Day
13 Saturday 25th November 2001
 | | Local fishermen |
Our penultimate day at the hotel began as the rest with breakfast and then relaxation by the pool. While on our balcony we hand fed some of the Verat Monkeys with fruit, we probably shouldn't have but couldn't resist it.
More relaxation after lunch and then prepared ourselves for our tour of Mombasa Old Town and Fort Jesus by Night. The coach arrived (early and although we arrived 10 minutes early it had been there for a while) and we arrived at a building on the mainland some 20 minutes later. This was rather puzzling to us as Mombasa is an island, and we weren't on it. All became clear as we boarded a boat, much to Lisa's horror. Thoughts of Lisa spending the next hour hanging over the side of the boat losing her lunch did run through my mind, but fortunately, the offered us snacks on the Dhow and she survived the boat trip with little upset. Entertainment was provided by a trio of musicians ho sang the songs we had now come to know quite well, the Jambo Song, the Shuffle song and annoyingly, the Lion Sleeps Tonight.
 | | Fort Jesus by night |
As dusk fell we were sailed passed Mombasa old town and I spoke to one of the guides who pointed out some of the landmarks, including English Point, where the English used to congregate while the island was under British rule. That point is now the site of a Marine Biology Research Centre. I was shown the hospital and finally Fort Jesus came into view. It looked rather impressive from the boat standing proud, high above the waves. We docked at a port in the old town and walked up through the narrow streets until we arrived at Fort Jesus.

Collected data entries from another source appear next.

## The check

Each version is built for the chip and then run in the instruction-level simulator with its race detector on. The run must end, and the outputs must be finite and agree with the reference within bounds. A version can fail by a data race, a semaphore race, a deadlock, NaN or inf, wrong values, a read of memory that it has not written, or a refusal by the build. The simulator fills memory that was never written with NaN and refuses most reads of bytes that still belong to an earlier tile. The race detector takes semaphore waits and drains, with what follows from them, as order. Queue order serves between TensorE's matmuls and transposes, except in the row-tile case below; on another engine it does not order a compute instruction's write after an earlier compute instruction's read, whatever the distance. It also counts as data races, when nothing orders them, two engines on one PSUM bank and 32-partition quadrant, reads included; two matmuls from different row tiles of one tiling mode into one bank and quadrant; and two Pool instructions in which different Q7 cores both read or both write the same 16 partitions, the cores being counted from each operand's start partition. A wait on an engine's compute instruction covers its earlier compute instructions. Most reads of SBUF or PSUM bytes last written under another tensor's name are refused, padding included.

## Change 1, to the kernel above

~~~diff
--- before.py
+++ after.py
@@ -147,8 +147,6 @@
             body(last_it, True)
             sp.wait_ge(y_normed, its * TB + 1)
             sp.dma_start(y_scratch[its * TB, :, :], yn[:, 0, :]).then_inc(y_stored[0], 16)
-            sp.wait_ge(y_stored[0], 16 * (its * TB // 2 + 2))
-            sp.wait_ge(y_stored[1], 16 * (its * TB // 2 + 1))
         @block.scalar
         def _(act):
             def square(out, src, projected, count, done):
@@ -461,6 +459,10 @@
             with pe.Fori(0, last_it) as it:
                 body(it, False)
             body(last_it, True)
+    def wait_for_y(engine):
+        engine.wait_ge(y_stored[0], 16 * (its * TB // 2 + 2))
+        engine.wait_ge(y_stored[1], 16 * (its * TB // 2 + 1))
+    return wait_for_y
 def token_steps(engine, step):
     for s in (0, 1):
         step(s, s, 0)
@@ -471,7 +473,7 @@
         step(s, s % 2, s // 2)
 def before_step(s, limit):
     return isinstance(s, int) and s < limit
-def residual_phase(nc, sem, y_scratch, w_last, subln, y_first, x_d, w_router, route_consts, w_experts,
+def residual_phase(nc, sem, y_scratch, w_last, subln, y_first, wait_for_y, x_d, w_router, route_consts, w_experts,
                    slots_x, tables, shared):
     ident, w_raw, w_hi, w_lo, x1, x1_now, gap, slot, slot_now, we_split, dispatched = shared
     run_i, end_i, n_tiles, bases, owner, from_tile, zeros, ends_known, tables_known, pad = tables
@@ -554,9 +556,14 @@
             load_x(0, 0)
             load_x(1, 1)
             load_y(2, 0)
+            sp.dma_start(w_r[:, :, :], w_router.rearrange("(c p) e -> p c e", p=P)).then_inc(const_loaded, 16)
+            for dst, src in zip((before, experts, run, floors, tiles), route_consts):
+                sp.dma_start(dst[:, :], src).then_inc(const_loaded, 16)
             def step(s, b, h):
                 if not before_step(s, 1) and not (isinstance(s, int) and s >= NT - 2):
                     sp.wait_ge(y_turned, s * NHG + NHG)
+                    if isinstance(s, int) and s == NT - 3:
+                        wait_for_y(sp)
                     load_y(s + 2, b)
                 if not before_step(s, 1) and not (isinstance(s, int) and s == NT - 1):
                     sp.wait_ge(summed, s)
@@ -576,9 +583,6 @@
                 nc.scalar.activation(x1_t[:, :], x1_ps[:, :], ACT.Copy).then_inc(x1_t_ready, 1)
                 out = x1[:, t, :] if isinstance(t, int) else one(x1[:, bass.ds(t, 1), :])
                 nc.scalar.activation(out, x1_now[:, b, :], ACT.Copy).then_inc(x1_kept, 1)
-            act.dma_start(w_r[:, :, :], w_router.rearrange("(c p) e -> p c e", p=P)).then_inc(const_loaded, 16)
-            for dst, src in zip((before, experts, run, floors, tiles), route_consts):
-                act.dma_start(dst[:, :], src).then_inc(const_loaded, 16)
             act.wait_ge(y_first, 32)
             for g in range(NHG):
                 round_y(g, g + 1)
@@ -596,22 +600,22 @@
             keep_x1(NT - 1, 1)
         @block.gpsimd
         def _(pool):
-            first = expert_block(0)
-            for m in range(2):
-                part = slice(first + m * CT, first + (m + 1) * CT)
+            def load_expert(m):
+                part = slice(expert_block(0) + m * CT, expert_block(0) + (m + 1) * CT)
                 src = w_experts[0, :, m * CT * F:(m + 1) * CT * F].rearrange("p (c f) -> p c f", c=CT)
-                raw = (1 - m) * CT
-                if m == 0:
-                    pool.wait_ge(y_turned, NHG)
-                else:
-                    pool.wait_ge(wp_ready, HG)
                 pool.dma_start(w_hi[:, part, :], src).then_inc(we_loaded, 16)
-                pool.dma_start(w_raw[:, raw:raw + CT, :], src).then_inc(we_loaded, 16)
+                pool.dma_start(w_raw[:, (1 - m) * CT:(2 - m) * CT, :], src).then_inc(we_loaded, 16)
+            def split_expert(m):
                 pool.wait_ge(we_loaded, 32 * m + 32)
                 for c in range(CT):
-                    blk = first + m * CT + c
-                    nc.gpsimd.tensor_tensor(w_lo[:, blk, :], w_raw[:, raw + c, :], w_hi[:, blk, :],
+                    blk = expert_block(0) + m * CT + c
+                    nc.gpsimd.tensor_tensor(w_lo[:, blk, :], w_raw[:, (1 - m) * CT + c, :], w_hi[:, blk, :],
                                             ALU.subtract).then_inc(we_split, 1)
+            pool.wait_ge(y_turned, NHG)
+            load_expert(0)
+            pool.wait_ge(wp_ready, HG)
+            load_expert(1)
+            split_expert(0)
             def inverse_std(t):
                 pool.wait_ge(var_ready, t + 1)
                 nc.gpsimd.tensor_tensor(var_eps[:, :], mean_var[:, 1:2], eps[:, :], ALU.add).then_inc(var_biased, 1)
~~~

I wasn't quite prepared for what we saw and Lisa commented that it all looked very intimidating. Standing at the entrance, which was only lit by flaming torches, were people dressed as the portuguese and local people would have been dressed 400 years ago. Some of these people were holding flaming torches. From inside the fort, appropriate music was being played and it all added to the atmosphere. Everyone went quite quiet and stood still, not knowing whether to enter the fort or not. When we had plucked up the courage to move on we enterd the fort and found it lit mainly by flaming torches. We were shown to a seat in front of some old fort buildings and a Sound and Light show was presented to us, which told the story of the fort, how it came to be built by the Portugese and what has happened there in the 400 years since.
 | | All lit by flaming torches |
We were then shown to a table in the open courtyard of the fort where we ate yet another splendid meal, lit again mainly by candlelight and flaming torches. Lisa described it as romantic. I described as atmospheric, because I'm a man and romance is for sissies!

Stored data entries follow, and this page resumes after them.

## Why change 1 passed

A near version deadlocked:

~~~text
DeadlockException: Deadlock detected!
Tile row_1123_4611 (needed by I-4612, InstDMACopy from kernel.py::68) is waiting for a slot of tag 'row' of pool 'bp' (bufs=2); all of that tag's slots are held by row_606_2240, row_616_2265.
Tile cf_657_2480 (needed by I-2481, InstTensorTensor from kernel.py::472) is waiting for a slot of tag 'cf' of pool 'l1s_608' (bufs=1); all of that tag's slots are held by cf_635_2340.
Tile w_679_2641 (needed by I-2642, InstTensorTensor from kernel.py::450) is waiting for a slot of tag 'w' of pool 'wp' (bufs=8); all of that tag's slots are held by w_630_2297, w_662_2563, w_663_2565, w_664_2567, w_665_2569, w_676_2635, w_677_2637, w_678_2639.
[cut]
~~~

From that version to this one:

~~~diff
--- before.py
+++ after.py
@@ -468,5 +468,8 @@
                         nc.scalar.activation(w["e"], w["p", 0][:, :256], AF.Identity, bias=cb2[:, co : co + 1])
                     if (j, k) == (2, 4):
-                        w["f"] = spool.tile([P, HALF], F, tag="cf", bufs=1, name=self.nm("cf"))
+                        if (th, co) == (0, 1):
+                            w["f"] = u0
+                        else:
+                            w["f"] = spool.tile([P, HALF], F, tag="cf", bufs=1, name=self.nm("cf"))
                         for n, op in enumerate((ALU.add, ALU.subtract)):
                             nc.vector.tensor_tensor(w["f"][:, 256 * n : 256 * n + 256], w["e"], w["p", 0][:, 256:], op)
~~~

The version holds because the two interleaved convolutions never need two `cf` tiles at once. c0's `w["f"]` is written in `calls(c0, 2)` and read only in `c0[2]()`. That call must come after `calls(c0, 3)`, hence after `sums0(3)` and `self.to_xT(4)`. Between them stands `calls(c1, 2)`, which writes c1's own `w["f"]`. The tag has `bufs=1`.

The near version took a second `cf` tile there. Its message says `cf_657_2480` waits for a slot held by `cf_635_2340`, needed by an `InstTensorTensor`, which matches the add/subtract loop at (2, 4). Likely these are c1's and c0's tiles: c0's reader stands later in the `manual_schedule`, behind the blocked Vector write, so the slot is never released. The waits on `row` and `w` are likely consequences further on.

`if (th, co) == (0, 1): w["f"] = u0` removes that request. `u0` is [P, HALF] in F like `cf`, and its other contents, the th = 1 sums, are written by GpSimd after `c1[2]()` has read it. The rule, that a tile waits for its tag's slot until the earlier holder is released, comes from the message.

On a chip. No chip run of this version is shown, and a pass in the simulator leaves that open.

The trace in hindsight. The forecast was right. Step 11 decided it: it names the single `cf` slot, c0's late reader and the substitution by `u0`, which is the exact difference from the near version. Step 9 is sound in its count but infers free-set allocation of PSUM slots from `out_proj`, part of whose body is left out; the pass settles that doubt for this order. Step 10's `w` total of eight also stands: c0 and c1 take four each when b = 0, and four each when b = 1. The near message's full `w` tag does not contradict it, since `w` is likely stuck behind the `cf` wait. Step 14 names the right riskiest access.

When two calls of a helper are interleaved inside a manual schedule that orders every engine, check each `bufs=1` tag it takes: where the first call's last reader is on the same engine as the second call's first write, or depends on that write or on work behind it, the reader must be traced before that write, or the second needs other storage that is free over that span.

Following the meal we were met outside the fort by a coach and we headed back to our hotel, driving through the middle of a very busy Mombasa. We were informed that the town, although busy, was not usually this busy of an evening but we were in the middle of the Islamic festival of Ramadan, so the local Islamic community (of which they are the majority) were out grabbing a bite to eat.
This was actually one of the high points of our trip, not that there were any low points and worth it for the meal alone. A definite must for any visitor to the town.
Arriving back at Voyager Beach, we met up with Gwin and Mark in the bar before heading back to our room for a well earned sleep.